Isywara Mahendratto, a therapist at Servo Clinic in Tangerang, just outside Jakarta, said hypnoparenting was a method that parents could use to help their children, especially teenagers, get through difficult times.

Hypnoparenting is basically a way to build good communication between children and parents, and in turn create a harmonious relationship, by making constant suggestions to children using positive words, actions and emotions.

Isywara said adolescents often underwent a traumatic phase between childhood and adulthood and did not have the ability to recognize what they were feeling or know how to handle the problems they were experiencing.

He said that hypnoparenting was particularly useful in helping parents successfully guide their children through this difficult phase.

“Basically, parents need to assist their children. They [children] need help to understand what it is they want and what they feel, otherwise they will seek their own comfort zone by doing negative things,” Isywara said.

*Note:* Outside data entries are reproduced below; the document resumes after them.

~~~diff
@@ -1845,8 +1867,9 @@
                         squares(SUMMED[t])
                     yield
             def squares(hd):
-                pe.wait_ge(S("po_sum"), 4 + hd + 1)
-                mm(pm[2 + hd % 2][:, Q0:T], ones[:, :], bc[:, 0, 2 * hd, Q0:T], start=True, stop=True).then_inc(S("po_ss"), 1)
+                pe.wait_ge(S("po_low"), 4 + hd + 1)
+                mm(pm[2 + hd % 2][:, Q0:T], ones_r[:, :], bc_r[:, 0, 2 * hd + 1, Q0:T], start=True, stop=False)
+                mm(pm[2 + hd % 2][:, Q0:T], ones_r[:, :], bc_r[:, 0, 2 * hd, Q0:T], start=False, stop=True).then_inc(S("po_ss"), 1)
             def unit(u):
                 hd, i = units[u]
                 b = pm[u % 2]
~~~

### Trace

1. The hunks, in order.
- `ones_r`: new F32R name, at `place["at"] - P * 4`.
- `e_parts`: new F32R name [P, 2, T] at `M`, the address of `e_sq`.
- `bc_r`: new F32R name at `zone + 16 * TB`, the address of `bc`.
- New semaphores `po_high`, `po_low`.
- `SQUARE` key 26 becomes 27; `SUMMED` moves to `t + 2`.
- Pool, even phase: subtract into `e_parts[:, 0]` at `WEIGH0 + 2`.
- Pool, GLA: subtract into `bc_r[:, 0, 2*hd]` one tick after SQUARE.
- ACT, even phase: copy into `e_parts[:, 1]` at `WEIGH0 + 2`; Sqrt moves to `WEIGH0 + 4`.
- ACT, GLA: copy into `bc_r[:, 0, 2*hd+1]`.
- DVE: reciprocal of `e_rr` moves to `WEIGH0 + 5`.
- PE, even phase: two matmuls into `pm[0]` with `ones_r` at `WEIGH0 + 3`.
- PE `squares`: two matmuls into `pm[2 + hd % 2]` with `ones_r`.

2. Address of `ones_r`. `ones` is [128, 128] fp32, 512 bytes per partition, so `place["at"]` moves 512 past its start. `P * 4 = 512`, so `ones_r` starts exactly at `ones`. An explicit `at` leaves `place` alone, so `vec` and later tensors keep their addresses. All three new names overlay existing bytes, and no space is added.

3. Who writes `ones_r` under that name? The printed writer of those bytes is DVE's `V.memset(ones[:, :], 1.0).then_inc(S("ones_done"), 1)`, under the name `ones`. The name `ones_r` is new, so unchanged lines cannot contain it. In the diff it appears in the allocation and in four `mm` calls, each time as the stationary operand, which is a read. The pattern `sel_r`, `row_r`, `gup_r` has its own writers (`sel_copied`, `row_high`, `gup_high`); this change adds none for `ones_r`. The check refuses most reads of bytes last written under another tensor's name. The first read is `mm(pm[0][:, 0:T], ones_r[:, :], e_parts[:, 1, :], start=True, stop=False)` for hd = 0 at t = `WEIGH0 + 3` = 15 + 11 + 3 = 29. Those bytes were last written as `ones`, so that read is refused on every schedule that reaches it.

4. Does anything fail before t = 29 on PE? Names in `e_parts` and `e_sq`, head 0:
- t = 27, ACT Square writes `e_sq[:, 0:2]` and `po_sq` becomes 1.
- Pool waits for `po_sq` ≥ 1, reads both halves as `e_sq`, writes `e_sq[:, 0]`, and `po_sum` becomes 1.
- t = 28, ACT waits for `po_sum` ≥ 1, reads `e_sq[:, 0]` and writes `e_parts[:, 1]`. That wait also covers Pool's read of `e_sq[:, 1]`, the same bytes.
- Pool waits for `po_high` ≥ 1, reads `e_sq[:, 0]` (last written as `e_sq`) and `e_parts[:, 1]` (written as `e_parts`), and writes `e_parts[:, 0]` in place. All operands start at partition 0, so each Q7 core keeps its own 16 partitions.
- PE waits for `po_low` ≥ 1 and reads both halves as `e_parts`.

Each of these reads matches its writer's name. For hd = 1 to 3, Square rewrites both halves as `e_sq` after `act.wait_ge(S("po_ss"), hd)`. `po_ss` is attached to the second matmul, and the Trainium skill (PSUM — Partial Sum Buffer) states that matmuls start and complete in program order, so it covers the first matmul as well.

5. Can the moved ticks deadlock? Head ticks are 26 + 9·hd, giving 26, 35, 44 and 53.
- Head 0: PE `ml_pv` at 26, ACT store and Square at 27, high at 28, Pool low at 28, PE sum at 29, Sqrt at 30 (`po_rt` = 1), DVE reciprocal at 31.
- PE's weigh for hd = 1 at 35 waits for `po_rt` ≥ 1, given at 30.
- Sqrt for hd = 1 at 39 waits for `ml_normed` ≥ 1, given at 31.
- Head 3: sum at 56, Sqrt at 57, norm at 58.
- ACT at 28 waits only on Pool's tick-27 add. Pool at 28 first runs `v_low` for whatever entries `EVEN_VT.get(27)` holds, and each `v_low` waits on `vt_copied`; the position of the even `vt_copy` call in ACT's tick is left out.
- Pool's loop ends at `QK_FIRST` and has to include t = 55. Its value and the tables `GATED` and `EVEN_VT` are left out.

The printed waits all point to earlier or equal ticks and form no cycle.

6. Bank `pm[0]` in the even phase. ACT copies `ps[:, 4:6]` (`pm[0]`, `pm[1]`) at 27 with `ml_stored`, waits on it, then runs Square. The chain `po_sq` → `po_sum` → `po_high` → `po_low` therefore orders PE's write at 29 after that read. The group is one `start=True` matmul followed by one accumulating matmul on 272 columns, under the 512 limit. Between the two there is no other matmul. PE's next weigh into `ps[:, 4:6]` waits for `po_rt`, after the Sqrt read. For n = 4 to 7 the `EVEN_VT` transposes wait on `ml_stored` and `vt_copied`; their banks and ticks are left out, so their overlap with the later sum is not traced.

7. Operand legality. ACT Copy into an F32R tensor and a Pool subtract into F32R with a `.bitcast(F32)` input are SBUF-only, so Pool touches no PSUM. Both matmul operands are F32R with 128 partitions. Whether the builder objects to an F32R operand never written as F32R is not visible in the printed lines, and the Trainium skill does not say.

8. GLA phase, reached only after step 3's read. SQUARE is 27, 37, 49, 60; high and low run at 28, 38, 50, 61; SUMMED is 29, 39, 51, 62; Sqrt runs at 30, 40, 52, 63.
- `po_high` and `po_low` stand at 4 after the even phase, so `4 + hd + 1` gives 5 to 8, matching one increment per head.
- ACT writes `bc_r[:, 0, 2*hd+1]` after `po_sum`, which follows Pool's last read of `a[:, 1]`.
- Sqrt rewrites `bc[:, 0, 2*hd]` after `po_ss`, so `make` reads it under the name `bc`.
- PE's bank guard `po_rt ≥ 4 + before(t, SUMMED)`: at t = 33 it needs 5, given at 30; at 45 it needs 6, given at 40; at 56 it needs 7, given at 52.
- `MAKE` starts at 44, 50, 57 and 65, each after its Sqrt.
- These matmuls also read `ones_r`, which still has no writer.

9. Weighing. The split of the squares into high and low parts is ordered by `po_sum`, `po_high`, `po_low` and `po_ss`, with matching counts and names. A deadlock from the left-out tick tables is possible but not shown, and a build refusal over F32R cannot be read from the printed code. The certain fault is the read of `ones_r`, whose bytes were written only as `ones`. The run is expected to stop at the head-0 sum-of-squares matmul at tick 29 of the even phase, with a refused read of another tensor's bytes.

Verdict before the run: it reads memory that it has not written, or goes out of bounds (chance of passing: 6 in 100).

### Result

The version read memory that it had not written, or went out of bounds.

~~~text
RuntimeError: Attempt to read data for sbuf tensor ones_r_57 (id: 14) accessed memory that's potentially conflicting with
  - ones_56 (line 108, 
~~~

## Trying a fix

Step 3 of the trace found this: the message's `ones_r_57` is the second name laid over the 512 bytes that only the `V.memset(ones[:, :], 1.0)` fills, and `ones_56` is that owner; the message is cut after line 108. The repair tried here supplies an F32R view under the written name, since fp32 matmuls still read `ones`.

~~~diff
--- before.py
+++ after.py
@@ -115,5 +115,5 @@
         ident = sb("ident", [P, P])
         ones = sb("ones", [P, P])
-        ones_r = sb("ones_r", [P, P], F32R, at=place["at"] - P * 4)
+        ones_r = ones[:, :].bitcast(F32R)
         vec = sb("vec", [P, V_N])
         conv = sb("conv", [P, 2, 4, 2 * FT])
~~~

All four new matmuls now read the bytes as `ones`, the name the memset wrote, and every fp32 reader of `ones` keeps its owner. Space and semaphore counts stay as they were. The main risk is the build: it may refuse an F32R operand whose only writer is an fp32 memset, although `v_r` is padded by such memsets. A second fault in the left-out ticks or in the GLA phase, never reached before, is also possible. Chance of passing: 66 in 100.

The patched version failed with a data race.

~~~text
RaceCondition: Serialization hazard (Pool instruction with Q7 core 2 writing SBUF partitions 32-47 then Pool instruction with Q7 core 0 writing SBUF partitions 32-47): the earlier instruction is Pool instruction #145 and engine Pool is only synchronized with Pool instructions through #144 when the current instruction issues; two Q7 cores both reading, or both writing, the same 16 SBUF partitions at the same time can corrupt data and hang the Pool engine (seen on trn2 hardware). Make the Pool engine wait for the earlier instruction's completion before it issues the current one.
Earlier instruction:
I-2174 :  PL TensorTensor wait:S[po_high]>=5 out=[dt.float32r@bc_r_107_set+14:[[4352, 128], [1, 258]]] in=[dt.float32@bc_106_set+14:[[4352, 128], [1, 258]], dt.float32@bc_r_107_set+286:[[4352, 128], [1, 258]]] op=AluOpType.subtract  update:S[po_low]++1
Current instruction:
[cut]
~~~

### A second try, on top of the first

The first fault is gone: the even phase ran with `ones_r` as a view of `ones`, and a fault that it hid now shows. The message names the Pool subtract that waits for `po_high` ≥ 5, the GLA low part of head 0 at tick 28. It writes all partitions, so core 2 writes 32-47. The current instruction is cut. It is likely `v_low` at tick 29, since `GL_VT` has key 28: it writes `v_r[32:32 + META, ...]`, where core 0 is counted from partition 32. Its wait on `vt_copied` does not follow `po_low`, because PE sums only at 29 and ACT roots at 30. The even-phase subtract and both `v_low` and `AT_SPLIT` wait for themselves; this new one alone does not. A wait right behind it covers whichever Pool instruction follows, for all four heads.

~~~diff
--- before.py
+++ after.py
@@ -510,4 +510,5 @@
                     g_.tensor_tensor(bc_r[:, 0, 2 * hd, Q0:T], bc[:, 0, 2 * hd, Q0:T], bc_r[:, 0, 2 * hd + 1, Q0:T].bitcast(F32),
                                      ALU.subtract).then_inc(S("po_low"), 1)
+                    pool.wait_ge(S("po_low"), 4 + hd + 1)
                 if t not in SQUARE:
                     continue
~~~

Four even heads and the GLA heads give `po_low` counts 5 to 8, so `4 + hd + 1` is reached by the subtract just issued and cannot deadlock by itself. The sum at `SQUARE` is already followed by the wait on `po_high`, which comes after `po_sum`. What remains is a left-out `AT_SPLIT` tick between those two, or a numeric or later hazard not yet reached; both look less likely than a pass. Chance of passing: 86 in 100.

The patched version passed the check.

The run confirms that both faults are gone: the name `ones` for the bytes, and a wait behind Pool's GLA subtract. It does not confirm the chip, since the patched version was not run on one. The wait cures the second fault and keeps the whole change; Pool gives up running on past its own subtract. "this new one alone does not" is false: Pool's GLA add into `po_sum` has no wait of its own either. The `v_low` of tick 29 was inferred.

“Children tend to run from the source of problems and what we have to do is help them to be able to see their problems differently. We should be able to help them cope with their problems.

“The key is that parents and children should have the same language in dealing with problems,” he said. “Parents tend to use logic while their children use their feelings and senses. Parents need to understand this.”

Niar Hastuti, a mother of two boys, said she first became aware that her oldest son was having problems when she caught him smoking and noticed that he was becoming quick-tempered.

“Sometimes my son would suddenly throw his cellphone and he often came home scowling,” Niar said. “When I asked him what the matter was, he would say, ‘Mom, shut up, you don’t understand my problems.’ That was the point at which I realized that he needed help.”

Niar convinced her son, then 17, to see a therapist because she didn’t know how to handle him. Her son is now 19.

“He would often say, ‘OK, Mom, you can say that, but where is the data?’ So, I told him that we should seek help together from someone who understood his problems.”

It was when browsing the Internet in search of a therapist that Niar came across hypnoparenting. She said putting the method into practice was simple.

“We [parents] are trained not to use negative words with children. Phrases like ‘bad boy’ or ‘don’t’ should not be uttered in our conversations with them,” she said. “We have to induce them with suggestions by using positive words.”

“Instead of preaching to them, we ask them to discuss the problems that they are going through,” Niar said, adding that among the discussions she had with her son was the matter of his poor grades.

“We don’t need to intrude on their space. For example, when he was smoking, I didn’t say, ‘Can you put out your cigarette?’ because that would have meant that I was upset. It’s better to say, ‘I think we need to have a good discussion about this once we have some fresh air.’ My son would then put out his cigarette.”

“We need to be open to our children and be a friend. The most important thing is that we do not label our children.”

She said that her son had now become more open, “He is no longer reluctant to express his feelings like he used to be,” she said.

Seto Mulyadi, chairman of the National Commission for Child Protection (Komnas Anak), told the Jakarta Globe that hypnoparenting could be a useful tool.

“We have to realize that children should be treated as friends. Parents can encourage them with positive suggestions,” Seto said. “This will help the children as well as strengthen the bonds.”

“Sadly, parents tend to use negative words to threaten their children and expect that such words will make them better children,” he said.